MW Surge protectors best for 'puters and related kit. WE have them on all our workstations and on our servers we have proper UPS's (uninterruptable power supply) units. These have batteries as well as surge protection so if you get a power cut you can either shut your stuff down safely or if a short outage your stuff just keep running. But CJN is right, basic surge protection is important.
MW,
Maybe not *every* socket. Certainly I'd start with the expensive and/or vulnerable stuff.
EG with what I have I'd look at the desk in front of me. PC, monitor 1, monitor 2, printer, broadband thingy, speakers. A good £800-plus, and if I had a track record of things blowing, I'd say it was worth getting a £15 6-socket surge protector.

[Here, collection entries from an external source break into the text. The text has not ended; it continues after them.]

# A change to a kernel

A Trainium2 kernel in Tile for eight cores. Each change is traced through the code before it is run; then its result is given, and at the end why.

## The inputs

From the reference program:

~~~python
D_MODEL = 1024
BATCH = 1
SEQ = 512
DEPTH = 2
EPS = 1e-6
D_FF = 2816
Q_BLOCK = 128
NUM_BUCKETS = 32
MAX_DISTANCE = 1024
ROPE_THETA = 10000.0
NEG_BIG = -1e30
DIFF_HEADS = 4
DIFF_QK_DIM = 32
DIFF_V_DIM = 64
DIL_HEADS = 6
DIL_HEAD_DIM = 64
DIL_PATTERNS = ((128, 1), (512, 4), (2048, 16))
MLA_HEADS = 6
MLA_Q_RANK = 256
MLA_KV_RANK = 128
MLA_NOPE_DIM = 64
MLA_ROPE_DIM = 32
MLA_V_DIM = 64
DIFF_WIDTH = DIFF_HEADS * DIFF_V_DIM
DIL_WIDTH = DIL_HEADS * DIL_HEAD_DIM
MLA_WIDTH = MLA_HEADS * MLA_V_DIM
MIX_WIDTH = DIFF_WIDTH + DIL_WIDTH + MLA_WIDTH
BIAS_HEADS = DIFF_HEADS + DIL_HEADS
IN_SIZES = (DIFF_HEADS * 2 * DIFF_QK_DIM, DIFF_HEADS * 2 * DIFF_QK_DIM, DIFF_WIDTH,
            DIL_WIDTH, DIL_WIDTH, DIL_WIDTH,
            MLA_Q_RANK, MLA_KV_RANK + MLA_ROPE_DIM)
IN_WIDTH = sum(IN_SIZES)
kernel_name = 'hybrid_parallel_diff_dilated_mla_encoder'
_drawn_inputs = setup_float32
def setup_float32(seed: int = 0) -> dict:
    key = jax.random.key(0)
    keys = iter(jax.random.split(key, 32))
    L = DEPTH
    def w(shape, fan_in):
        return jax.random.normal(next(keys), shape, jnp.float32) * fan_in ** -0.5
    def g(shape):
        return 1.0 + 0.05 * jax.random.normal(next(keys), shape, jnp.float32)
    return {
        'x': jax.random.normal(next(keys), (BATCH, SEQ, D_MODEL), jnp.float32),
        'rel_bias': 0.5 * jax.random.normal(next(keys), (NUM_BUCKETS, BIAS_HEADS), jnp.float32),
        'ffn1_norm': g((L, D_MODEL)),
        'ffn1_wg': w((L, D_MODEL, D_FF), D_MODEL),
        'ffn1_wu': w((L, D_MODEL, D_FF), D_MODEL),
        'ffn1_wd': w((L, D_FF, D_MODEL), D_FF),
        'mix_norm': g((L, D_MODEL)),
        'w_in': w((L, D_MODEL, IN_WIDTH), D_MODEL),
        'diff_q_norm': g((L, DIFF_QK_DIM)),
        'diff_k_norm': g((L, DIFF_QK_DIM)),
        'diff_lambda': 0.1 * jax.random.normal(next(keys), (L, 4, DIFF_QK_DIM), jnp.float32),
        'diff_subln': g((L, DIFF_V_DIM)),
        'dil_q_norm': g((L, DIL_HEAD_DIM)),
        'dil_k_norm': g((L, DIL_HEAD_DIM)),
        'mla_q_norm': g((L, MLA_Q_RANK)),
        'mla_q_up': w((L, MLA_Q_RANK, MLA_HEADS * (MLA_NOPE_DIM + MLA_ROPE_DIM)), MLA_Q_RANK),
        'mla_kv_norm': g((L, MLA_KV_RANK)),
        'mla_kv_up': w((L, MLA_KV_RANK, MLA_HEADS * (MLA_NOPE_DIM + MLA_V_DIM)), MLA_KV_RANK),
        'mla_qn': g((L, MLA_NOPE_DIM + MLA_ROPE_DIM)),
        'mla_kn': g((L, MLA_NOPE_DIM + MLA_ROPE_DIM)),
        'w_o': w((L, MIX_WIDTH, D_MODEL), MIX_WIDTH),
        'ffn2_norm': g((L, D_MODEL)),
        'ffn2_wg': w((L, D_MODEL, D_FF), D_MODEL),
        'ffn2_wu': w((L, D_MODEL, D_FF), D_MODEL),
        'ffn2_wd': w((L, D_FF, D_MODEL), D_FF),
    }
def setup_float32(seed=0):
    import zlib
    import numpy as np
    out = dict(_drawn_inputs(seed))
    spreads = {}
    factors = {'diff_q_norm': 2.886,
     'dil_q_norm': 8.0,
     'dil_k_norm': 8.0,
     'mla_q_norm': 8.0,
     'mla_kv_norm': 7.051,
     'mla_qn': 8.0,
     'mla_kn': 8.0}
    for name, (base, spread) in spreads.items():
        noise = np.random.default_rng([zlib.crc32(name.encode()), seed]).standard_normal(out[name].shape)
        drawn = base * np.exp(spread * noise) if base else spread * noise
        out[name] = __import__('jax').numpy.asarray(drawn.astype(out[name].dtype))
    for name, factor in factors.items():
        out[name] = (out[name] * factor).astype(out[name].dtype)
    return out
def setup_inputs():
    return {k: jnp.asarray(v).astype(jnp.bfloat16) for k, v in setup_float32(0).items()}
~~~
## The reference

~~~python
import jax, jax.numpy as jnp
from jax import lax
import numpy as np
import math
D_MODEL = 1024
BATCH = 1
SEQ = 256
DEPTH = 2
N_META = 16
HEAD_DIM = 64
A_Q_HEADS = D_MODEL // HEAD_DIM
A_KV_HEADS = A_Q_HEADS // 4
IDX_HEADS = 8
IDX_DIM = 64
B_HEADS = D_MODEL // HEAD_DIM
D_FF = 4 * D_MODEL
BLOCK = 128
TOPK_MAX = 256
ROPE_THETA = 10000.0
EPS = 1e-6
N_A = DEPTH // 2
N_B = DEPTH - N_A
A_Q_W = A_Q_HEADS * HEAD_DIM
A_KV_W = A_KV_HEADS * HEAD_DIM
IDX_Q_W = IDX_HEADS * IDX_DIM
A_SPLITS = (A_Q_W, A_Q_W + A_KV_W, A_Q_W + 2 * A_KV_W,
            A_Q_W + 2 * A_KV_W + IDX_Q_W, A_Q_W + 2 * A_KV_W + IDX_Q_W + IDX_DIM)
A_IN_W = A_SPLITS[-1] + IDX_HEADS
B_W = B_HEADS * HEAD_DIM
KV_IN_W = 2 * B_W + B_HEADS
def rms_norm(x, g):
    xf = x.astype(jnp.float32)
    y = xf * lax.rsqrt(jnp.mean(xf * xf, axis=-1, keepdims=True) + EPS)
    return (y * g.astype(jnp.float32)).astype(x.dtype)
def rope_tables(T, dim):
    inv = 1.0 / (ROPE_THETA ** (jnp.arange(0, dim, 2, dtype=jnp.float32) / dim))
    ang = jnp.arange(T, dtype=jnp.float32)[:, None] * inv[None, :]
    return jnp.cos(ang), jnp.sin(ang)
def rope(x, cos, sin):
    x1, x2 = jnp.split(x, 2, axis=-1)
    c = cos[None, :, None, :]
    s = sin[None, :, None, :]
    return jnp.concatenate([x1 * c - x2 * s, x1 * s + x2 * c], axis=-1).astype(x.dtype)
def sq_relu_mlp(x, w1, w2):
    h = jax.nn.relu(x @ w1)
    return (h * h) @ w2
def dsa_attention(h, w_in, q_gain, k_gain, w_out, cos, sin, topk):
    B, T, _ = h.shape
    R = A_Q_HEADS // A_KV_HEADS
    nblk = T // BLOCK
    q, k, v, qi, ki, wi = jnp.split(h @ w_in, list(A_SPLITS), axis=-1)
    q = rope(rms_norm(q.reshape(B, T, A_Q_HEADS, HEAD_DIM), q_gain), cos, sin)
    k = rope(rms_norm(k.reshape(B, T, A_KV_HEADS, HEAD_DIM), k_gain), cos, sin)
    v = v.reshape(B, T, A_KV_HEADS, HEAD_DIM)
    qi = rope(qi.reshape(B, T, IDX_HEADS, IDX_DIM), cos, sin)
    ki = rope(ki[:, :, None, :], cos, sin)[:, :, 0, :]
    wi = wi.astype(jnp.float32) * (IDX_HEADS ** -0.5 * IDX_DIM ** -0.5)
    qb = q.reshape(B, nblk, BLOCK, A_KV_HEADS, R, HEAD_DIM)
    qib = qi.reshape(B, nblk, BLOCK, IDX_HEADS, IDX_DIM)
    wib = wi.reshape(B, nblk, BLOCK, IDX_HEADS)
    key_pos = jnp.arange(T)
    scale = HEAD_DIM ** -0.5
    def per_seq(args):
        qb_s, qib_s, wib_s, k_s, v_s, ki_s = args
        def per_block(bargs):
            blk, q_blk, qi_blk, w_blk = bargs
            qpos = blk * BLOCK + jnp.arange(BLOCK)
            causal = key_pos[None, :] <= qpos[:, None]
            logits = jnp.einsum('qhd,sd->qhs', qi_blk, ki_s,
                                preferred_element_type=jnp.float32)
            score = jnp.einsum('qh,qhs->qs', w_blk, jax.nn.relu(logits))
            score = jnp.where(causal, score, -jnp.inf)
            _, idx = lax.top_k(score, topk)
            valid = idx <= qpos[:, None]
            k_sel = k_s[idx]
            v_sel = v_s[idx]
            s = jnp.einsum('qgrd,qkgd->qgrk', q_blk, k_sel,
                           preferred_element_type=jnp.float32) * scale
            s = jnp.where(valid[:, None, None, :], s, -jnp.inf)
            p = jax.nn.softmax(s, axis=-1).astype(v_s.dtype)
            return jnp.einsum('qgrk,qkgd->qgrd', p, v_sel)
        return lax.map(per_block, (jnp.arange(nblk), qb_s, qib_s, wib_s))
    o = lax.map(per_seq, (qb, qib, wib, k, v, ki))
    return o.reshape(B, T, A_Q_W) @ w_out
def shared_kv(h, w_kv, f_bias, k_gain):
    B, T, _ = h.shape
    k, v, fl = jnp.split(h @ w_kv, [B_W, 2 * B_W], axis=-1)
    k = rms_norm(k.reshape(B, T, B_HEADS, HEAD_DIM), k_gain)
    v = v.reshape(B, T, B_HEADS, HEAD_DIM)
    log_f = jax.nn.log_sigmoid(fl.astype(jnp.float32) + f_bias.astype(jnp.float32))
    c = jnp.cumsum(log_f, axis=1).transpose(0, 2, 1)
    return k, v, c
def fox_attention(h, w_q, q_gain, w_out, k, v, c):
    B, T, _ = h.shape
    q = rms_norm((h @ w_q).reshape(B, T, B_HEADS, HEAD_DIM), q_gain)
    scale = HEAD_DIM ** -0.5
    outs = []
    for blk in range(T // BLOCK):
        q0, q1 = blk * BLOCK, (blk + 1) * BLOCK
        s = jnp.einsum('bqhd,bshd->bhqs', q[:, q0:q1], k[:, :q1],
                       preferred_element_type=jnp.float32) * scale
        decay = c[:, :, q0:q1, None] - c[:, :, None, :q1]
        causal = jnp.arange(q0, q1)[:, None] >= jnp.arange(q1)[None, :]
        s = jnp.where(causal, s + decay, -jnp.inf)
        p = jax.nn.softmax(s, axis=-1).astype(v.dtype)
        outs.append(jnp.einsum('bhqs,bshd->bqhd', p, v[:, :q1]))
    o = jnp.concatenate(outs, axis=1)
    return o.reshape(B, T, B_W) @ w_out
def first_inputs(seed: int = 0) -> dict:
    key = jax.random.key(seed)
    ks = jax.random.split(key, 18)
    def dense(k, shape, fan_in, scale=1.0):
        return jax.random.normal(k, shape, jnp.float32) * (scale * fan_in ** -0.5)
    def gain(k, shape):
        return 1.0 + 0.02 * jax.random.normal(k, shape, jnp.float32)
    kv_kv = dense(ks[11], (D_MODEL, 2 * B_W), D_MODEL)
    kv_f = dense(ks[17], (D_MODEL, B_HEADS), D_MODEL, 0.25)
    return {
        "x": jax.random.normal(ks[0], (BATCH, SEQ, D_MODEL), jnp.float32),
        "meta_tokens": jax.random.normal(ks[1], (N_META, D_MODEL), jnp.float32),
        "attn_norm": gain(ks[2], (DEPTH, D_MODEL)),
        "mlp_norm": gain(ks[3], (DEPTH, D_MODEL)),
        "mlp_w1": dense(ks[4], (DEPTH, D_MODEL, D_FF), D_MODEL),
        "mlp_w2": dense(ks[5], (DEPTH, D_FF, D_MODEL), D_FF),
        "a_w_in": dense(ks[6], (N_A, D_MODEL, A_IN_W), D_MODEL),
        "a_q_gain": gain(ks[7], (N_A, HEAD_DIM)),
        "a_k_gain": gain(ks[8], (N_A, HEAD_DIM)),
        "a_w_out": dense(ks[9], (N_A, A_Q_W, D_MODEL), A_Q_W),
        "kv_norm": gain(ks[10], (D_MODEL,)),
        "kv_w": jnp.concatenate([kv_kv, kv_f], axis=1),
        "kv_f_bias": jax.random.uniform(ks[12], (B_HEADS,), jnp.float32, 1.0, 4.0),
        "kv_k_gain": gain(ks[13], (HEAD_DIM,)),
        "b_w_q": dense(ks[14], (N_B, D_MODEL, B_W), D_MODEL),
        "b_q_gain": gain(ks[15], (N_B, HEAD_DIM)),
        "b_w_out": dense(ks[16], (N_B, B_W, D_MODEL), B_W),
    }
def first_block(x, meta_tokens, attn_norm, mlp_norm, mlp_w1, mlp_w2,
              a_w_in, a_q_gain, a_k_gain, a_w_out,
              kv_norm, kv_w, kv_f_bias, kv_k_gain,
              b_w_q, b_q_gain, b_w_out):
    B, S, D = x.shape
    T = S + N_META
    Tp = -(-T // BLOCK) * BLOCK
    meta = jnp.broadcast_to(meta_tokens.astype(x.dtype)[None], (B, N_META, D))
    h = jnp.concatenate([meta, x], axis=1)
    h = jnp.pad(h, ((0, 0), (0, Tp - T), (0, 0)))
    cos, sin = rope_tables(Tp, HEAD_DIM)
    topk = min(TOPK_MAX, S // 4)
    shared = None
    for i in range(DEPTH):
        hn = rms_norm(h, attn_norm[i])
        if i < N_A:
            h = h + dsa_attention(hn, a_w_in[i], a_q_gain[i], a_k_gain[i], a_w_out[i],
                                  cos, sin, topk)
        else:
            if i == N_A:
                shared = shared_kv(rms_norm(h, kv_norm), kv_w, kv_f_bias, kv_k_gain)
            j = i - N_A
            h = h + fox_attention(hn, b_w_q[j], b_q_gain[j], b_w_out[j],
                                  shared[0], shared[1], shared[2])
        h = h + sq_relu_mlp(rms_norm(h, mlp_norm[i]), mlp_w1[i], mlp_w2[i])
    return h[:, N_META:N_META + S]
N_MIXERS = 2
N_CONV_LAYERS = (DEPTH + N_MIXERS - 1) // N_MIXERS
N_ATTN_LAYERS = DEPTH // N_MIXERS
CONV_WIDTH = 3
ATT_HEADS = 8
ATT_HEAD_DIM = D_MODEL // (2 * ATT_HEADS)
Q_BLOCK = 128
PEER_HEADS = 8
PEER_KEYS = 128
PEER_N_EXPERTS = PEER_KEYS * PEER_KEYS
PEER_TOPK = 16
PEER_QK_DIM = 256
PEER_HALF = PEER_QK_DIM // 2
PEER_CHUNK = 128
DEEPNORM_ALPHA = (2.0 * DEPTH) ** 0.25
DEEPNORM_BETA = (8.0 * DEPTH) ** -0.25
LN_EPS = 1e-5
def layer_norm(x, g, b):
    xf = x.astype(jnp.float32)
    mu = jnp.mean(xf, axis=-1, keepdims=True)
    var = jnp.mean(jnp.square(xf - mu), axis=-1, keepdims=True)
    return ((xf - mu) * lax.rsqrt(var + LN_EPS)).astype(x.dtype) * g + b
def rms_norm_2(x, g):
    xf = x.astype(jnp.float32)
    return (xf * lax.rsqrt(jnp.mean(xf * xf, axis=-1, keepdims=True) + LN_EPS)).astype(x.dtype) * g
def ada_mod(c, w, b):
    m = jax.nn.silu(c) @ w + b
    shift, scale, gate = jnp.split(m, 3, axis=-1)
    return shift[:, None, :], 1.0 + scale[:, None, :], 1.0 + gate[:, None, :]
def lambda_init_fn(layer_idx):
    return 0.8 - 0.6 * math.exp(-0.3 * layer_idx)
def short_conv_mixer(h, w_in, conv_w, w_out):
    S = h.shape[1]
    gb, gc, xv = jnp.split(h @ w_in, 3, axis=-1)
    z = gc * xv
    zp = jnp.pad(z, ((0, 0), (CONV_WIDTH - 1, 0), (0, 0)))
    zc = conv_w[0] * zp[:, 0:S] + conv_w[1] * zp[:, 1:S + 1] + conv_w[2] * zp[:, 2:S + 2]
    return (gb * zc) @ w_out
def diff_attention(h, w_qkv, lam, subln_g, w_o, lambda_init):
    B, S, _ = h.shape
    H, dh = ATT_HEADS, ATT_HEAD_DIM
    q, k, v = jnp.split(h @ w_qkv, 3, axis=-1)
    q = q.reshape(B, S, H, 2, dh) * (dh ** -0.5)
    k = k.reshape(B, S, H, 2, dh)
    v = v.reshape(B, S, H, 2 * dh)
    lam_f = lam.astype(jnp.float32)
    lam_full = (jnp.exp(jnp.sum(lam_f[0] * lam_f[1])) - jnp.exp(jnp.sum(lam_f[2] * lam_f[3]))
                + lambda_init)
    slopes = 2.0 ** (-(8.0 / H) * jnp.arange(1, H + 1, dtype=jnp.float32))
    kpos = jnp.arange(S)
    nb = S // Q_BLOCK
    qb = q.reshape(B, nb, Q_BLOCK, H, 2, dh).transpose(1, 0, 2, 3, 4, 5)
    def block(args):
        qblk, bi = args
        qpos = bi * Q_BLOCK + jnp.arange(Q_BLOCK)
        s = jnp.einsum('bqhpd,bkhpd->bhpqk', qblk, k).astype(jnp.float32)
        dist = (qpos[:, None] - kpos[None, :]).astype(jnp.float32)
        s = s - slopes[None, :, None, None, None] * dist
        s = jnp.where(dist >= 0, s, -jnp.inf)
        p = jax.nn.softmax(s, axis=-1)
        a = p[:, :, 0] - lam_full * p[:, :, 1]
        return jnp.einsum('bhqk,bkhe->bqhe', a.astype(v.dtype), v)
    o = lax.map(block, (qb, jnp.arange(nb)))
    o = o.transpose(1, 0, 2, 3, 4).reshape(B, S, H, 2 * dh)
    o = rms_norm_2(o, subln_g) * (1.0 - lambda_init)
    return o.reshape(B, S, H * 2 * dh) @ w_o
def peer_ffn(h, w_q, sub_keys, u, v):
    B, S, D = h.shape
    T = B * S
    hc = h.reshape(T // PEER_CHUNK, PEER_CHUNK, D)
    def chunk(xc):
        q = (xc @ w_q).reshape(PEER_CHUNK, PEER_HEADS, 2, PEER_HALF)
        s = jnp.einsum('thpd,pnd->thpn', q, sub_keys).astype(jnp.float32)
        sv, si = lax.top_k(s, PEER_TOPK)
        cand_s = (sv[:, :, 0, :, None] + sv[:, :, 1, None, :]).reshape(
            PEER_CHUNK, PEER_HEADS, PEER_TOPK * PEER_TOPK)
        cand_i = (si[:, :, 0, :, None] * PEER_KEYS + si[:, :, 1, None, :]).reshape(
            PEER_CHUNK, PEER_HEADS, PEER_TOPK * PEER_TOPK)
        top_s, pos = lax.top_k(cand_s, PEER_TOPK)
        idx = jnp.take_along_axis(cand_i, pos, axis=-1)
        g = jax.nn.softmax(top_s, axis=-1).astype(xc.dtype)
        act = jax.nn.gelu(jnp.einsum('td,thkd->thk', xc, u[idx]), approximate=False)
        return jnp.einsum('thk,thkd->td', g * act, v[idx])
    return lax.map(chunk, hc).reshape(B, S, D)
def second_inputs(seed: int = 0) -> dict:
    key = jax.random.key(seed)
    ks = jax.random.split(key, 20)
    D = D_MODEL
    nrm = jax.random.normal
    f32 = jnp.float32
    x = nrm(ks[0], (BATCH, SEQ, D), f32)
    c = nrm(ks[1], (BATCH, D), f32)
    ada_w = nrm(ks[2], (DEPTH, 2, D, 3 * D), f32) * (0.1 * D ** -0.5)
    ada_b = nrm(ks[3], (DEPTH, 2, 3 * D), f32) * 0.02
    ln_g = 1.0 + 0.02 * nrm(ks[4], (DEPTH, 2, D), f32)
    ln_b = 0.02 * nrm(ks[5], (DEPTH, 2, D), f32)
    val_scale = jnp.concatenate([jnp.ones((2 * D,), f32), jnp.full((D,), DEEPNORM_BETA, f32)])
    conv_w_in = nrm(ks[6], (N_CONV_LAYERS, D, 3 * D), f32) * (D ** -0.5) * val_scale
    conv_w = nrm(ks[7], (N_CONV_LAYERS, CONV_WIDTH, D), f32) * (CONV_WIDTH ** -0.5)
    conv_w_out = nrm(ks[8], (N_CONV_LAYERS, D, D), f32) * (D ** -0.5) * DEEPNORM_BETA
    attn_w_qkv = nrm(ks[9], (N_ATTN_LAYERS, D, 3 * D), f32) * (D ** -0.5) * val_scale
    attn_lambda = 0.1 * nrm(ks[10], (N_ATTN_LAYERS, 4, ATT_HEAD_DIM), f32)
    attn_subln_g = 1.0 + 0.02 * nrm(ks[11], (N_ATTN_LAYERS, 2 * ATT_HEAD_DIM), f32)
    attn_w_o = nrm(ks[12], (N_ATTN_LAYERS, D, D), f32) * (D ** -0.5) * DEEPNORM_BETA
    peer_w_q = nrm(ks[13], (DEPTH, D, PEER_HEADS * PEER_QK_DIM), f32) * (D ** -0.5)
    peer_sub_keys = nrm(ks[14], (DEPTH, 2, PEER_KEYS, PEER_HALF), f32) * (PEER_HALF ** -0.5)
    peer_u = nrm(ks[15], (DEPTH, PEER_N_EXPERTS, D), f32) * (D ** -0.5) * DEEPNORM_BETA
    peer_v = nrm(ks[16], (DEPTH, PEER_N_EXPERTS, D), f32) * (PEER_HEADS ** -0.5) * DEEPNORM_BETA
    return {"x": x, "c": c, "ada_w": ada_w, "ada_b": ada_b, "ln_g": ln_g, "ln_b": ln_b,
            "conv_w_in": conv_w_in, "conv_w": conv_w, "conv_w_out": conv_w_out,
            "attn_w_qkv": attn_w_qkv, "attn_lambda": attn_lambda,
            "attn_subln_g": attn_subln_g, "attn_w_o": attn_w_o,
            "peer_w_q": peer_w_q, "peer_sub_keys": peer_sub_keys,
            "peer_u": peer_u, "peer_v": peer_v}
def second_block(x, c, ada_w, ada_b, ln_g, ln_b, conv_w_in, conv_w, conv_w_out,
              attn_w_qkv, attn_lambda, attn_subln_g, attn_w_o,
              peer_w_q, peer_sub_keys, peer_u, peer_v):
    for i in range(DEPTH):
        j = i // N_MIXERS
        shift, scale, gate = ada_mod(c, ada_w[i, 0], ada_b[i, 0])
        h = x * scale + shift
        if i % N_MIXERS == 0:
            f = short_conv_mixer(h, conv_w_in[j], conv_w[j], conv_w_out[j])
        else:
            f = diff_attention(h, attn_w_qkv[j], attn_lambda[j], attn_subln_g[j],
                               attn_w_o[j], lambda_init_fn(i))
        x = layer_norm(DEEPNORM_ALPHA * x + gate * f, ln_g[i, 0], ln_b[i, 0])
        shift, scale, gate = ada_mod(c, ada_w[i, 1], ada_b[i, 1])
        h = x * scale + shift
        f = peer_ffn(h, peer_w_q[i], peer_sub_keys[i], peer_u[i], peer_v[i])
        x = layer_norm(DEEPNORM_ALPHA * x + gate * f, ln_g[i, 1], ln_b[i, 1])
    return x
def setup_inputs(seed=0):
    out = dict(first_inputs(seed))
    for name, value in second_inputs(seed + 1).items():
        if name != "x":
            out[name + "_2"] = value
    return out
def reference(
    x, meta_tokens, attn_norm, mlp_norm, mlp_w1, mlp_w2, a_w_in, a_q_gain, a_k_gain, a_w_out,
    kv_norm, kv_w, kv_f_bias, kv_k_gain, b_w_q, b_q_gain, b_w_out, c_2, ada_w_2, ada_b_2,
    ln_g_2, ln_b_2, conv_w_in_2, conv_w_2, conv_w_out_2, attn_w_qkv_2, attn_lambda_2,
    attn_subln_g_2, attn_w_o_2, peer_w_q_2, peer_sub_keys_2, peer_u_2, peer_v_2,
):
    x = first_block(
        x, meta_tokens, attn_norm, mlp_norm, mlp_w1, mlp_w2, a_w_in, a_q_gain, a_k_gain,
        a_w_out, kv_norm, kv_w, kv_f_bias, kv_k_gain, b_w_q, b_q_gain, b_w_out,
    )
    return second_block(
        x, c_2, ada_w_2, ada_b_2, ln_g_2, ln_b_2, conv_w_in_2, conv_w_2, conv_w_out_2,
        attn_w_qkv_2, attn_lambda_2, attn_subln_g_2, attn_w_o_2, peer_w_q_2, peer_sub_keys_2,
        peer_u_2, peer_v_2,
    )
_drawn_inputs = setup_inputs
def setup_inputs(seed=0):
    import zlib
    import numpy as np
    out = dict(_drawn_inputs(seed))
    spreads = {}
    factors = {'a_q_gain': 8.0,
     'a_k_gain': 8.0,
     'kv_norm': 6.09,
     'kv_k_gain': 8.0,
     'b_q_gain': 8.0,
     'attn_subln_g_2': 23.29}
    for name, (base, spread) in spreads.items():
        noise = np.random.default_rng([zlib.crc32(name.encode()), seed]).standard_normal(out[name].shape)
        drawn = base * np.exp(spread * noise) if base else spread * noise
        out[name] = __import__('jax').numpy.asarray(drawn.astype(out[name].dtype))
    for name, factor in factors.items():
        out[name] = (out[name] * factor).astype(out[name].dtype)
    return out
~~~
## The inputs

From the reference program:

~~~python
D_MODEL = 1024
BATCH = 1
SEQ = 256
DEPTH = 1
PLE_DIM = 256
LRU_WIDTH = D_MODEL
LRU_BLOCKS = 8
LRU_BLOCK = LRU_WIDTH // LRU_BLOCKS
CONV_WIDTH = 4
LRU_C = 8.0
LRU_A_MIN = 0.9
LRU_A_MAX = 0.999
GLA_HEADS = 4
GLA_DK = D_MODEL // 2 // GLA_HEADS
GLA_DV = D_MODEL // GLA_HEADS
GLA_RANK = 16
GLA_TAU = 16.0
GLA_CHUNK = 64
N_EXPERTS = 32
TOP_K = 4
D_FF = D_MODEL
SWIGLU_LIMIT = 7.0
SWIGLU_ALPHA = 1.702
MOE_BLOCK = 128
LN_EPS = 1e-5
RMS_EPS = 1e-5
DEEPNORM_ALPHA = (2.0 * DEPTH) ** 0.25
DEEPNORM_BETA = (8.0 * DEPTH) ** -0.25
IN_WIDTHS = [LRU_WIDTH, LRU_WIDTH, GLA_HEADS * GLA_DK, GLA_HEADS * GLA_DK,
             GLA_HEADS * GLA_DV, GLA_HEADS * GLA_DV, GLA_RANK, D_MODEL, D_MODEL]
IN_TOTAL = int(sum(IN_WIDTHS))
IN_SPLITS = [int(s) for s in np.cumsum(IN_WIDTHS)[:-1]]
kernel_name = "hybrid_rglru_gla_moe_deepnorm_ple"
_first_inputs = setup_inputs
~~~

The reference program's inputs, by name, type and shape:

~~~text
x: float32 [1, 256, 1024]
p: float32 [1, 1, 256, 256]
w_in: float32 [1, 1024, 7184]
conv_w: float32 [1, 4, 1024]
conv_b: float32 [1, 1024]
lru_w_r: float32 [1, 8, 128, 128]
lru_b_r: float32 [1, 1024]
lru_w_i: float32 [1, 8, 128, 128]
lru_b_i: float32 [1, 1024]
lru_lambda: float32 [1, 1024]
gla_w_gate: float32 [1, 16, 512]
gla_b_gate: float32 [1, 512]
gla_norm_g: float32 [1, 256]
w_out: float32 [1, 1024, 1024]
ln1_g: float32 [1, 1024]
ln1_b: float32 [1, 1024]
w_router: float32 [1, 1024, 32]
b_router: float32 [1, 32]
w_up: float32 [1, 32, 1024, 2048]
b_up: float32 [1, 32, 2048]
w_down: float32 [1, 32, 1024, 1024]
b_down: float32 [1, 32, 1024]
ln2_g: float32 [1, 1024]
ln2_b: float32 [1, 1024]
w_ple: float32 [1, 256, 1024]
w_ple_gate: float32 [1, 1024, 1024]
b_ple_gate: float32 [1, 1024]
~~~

Next socket along: just a reading lamp, cost of a bulb about £1, cost of a 4-way surge protector £10, probably not worth it. Unless it was blowing every week, in which case it could be worth it just to avoid the inconvenience.
A UPS (Uninterruptable Power Supply) as mentioned by Lola is a battery that powers your machine and is topped up by the mains. It will filter out any surges, and if the mains goes off it will give you an hour or two of running, then tell your PC to shut down gracefully. It will cost quite a lot more, and is generally uneconomic for a small home office in the UK.
It's just a matter of weighing up the risk and the cost for each case, each on on its merits.
"which is password protected (so my neighbours can't use it for free)"
Is this really a problem in these days of unlimited download? Surely the main point of passwords is to stop people logging onto your wireless and nicking confidential information.
CJN, aha, this is starting to make sense, I note that my computer etc IS plugged into a 6-way socket proudly labelled "SurgeMaster" with a green and an orange light. Maybe that's why my computer itself hasn't broken, but the wireless routers were plugged into a common or garden extension lead.
I suppose I should plug the SurgeMaster into the wall socket and then plug common or garden one into the SurgeMaster rather than the other way round (as it is at present).
B, I've no idea whether it matters either way. I could never be bothered to set up password protection on the other ones but with the new box, it is compulsory, so that saves me the bother of actively deciding to do nothing.
I can't believe you paid £80 for that, you can get them for £20 nowadays. Maybe £50 10 years ago.
Anon, I have bought three wireless routers with 4 out sockets over the past few years from Maplins on Strand, London. From memory, the cheapest was £45 and the most expensive £80.